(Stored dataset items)
*** Block opens ***

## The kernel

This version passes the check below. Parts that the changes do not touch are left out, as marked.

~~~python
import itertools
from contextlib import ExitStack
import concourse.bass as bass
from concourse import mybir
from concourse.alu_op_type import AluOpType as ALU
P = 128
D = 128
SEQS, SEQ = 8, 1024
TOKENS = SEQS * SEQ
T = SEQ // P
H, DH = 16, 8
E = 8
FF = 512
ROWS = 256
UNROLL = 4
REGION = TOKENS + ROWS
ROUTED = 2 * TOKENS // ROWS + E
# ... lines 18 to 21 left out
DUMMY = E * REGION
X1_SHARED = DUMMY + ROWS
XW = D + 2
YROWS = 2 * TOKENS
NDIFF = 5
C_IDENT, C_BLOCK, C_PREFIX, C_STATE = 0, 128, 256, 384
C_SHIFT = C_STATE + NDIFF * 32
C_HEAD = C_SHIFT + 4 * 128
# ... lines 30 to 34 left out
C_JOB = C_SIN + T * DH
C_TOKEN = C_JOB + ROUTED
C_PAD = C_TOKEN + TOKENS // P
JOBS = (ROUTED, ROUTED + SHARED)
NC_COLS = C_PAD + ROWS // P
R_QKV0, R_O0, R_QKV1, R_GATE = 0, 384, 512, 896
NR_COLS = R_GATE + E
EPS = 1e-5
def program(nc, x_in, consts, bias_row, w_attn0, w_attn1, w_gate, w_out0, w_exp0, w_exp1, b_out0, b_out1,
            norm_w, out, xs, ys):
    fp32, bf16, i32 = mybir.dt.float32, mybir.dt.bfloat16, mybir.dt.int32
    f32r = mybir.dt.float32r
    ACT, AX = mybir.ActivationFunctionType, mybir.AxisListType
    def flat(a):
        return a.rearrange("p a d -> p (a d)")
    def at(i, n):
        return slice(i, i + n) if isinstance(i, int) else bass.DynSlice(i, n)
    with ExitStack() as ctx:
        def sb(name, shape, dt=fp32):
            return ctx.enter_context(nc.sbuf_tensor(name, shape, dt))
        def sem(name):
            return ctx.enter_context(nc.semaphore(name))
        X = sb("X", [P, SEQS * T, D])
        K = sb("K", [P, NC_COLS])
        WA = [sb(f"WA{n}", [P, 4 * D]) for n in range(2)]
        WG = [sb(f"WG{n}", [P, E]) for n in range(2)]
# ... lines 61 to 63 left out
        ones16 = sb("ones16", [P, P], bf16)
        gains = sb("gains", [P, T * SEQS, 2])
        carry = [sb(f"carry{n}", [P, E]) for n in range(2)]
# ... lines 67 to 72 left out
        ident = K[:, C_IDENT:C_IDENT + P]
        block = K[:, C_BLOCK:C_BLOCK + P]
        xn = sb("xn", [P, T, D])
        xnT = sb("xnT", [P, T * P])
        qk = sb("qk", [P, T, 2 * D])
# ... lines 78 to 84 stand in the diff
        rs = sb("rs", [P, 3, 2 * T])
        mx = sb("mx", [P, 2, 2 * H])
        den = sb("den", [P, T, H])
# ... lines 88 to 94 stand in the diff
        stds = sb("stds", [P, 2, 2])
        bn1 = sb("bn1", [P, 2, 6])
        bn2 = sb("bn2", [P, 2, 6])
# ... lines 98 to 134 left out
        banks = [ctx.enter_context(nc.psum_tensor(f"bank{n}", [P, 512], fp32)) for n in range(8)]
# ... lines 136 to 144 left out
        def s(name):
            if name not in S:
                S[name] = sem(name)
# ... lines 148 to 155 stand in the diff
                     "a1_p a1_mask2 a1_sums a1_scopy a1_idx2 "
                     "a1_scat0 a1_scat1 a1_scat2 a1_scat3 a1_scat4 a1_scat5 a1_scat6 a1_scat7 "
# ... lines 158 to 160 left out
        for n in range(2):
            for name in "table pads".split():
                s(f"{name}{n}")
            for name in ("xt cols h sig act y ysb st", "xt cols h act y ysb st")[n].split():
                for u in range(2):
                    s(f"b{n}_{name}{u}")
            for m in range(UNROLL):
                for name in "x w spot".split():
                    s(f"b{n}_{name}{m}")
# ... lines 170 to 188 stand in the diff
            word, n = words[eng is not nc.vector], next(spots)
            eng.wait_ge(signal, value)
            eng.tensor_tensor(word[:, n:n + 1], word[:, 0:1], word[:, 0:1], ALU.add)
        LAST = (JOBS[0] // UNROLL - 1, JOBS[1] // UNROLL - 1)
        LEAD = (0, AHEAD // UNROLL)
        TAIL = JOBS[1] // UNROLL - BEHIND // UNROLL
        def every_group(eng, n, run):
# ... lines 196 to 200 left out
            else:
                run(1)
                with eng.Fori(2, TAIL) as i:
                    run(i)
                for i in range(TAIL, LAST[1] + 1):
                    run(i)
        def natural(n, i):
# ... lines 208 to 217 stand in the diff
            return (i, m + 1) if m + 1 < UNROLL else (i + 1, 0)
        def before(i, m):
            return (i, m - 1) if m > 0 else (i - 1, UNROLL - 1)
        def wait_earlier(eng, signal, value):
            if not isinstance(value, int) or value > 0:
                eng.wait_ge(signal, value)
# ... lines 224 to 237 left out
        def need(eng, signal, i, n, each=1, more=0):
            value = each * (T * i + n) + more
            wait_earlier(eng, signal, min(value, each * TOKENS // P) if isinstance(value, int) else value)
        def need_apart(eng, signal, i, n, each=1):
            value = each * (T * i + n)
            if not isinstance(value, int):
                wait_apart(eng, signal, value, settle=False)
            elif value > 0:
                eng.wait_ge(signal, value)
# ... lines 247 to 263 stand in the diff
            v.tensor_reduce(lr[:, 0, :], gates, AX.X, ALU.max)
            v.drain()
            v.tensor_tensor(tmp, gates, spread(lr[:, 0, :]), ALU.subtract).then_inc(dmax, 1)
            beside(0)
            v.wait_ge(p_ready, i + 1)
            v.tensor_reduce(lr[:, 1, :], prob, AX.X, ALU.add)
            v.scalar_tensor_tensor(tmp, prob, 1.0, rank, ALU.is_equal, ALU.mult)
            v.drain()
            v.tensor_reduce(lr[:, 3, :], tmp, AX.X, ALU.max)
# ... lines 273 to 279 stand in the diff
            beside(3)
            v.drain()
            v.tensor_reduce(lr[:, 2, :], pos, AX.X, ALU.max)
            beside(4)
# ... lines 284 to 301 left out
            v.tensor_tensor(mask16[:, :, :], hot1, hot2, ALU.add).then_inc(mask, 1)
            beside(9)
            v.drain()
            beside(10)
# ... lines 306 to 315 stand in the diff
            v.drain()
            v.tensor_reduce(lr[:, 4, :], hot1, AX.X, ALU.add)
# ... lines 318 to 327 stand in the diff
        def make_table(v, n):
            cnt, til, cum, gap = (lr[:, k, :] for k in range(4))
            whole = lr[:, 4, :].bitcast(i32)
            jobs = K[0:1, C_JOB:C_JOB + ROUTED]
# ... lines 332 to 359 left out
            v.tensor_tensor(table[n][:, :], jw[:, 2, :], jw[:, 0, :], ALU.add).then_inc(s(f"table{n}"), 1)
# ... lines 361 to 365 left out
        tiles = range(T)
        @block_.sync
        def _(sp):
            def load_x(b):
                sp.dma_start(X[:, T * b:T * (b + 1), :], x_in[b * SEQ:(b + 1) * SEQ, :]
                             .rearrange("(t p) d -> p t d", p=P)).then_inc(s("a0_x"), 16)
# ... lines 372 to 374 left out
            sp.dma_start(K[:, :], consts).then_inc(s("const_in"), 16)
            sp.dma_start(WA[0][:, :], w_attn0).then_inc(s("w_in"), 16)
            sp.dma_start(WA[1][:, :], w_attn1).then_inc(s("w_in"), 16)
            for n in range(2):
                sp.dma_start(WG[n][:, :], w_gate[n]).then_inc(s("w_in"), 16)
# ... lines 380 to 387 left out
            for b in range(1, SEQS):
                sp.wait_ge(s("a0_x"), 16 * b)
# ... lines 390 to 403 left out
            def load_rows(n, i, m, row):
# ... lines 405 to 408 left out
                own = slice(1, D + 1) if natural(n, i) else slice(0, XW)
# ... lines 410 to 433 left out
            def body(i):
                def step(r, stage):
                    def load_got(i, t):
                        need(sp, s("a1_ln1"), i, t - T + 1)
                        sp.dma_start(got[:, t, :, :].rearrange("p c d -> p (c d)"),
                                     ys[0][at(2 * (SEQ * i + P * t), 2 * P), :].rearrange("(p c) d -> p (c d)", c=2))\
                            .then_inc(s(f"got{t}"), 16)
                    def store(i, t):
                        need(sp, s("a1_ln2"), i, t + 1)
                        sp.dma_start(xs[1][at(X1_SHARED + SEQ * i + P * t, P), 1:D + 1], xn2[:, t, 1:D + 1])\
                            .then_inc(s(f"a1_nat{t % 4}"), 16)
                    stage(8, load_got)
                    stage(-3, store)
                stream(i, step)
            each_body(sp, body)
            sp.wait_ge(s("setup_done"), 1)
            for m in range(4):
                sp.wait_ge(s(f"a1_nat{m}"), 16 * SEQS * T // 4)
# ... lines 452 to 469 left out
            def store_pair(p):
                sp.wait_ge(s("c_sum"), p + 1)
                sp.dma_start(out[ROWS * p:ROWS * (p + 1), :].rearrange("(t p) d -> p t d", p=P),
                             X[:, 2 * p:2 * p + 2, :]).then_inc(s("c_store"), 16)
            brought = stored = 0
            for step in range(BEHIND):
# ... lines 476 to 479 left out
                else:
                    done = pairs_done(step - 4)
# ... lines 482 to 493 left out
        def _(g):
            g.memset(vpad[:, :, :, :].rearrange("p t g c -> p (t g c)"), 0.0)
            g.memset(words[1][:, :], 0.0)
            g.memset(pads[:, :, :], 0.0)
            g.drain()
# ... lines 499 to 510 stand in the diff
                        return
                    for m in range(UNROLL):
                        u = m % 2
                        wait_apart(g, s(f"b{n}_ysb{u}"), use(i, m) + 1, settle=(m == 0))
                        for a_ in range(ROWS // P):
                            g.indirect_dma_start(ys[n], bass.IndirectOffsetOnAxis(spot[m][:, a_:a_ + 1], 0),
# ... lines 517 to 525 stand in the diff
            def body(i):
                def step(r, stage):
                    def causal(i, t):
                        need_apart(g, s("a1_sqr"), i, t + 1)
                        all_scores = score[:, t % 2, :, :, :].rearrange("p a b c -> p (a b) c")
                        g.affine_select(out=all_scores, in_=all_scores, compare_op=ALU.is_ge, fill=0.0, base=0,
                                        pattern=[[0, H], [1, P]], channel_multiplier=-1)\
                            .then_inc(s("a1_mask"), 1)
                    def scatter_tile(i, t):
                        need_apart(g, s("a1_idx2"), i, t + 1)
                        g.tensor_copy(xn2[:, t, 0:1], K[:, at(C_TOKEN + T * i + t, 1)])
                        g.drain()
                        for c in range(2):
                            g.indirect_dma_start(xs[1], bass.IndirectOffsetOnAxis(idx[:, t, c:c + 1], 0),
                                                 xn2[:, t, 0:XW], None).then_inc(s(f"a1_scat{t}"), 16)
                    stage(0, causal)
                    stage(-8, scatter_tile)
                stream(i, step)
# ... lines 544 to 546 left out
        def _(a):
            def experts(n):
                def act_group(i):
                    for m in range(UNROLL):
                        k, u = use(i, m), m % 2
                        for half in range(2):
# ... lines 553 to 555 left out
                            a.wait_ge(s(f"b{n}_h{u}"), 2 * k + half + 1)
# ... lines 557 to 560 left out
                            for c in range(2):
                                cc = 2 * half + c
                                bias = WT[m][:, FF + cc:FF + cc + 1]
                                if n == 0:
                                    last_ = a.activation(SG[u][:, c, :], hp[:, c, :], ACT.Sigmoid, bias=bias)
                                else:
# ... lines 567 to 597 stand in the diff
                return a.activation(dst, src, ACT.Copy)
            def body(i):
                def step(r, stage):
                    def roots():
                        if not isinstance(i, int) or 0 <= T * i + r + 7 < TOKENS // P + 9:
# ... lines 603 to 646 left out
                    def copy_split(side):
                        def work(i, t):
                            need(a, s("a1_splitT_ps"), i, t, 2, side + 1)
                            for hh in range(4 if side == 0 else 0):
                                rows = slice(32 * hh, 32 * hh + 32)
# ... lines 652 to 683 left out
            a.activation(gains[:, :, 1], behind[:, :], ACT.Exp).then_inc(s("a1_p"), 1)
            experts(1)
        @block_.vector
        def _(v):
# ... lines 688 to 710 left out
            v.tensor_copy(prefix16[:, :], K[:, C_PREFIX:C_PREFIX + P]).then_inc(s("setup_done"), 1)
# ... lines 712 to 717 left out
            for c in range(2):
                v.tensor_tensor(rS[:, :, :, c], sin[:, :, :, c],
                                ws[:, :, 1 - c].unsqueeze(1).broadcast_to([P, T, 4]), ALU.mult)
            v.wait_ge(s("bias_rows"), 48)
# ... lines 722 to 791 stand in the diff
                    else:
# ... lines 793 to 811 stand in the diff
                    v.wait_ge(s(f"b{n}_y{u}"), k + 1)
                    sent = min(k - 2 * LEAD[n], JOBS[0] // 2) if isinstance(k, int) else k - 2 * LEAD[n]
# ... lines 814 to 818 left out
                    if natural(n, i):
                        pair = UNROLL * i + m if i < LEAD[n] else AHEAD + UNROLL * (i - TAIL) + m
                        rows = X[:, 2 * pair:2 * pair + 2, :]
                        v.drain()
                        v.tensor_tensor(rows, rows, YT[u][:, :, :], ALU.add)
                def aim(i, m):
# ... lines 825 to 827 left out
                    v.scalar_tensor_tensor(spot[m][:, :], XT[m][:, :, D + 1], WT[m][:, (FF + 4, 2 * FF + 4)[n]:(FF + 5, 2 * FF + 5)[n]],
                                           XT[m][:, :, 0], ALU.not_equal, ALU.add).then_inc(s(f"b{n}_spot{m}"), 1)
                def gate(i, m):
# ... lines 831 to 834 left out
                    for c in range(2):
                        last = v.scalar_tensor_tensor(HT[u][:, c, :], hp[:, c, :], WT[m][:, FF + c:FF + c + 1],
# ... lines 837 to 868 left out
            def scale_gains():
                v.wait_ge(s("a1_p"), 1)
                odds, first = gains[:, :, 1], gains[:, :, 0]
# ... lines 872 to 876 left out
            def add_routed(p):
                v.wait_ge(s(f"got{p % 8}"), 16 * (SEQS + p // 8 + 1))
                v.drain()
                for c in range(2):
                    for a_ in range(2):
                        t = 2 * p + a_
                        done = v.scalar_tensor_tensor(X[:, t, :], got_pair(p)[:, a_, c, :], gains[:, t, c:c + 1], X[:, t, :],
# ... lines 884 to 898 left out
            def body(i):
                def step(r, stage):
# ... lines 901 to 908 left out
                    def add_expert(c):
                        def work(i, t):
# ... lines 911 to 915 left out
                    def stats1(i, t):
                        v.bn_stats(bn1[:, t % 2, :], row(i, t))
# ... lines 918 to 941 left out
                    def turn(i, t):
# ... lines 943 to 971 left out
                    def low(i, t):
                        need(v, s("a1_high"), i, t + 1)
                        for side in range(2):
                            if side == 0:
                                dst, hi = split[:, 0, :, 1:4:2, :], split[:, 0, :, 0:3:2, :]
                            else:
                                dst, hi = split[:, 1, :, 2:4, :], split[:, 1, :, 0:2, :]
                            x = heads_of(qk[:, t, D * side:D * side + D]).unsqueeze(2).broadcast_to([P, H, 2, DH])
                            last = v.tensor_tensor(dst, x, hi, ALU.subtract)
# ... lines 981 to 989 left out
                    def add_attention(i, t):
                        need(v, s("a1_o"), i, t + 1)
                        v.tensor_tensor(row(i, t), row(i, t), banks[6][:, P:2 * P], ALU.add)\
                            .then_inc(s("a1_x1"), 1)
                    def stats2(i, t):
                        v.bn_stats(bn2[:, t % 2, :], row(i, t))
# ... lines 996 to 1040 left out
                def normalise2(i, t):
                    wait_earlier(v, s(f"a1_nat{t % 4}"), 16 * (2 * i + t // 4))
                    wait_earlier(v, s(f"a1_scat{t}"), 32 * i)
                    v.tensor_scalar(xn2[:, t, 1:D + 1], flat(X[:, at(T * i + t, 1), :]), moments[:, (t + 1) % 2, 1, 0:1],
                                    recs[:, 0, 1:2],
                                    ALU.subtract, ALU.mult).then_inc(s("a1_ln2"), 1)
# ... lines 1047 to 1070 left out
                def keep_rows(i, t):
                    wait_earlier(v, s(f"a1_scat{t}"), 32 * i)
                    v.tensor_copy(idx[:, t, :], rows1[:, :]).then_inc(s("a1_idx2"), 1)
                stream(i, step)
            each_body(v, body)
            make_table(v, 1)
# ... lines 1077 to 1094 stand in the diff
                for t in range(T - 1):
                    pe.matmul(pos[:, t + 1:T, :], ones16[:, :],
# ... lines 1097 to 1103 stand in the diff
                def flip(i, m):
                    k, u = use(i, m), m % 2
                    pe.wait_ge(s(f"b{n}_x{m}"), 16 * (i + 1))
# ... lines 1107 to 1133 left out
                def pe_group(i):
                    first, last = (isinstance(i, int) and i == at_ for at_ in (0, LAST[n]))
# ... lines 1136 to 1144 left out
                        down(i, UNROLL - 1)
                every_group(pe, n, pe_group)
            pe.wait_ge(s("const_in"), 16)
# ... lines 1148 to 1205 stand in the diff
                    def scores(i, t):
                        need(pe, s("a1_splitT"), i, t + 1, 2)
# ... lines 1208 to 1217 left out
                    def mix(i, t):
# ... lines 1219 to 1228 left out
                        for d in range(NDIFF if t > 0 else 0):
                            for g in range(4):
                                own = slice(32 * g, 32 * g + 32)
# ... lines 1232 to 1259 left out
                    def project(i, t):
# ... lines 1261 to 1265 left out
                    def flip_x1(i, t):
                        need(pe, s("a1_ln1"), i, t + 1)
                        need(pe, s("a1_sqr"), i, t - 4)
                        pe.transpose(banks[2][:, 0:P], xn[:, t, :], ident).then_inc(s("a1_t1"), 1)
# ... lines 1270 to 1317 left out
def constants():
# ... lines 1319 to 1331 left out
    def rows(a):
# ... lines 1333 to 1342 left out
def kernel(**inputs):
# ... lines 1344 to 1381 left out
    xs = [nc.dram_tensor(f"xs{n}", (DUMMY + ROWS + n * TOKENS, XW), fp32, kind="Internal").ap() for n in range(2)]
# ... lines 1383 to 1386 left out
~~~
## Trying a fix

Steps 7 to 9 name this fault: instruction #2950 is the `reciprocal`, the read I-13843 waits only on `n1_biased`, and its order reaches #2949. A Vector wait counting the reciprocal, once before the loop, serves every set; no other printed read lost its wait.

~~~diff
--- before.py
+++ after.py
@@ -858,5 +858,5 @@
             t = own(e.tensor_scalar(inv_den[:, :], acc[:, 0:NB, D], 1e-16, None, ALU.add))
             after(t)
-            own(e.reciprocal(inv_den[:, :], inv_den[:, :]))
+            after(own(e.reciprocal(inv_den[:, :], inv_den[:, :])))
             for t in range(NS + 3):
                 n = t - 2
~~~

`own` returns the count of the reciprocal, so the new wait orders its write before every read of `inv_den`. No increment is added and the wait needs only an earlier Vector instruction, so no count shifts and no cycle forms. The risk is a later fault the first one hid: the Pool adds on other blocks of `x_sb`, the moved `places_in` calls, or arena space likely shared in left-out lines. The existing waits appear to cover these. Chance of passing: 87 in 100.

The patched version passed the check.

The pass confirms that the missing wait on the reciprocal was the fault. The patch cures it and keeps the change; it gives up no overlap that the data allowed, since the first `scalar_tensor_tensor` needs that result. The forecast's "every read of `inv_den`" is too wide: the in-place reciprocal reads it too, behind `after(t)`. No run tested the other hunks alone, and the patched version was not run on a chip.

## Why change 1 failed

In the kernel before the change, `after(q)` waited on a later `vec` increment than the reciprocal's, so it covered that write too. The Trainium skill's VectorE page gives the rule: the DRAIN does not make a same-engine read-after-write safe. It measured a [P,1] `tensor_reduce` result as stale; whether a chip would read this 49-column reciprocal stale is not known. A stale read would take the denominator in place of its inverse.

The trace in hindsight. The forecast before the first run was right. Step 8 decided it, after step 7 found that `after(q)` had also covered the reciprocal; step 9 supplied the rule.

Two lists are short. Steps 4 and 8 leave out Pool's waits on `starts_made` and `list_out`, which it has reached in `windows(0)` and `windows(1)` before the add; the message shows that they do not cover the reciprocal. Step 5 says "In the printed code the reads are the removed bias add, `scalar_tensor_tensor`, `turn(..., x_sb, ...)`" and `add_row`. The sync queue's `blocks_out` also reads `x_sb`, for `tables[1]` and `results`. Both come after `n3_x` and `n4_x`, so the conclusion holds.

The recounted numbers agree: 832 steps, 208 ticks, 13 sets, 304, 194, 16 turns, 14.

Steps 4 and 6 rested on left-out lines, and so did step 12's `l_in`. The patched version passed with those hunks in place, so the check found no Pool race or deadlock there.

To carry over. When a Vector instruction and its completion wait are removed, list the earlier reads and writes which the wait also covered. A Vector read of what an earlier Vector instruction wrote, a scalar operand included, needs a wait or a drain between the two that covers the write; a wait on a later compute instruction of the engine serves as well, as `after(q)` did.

*** Block closes ***

#### Task
Using the entries above, output exactly the lines between the line holding "f32r = mybir.dt.float32r" and the line holding "block = K[:, C_BLOCK:C_BLOCK + P]", end lines included, and nothing more.

#### Answer for the task
    f32r = mybir.dt.float32r
    ACT, AX = mybir.ActivationFunctionType, mybir.AxisListType
    def flat(a):
        return a.rearrange("p a d -> p (a d)")
    def at(i, n):
        return slice(i, i + n) if isinstance(i, int) else bass.DynSlice(i, n)
    with ExitStack() as ctx:
        def sb(name, shape, dt=fp32):
            return ctx.enter_context(nc.sbuf_tensor(name, shape, dt))
        def sem(name):
            return ctx.enter_context(nc.semaphore(name))
        X = sb("X", [P, SEQS * T, D])
        K = sb("K", [P, NC_COLS])
        WA = [sb(f"WA{n}", [P, 4 * D]) for n in range(2)]
        WG = [sb(f"WG{n}", [P, E]) for n in range(2)]
# ... lines 61 to 63 left out
        ones16 = sb("ones16", [P, P], bf16)
        gains = sb("gains", [P, T * SEQS, 2])
        carry = [sb(f"carry{n}", [P, E]) for n in range(2)]
# ... lines 67 to 72 left out
        ident = K[:, C_IDENT:C_IDENT + P]
        block = K[:, C_BLOCK:C_BLOCK + P]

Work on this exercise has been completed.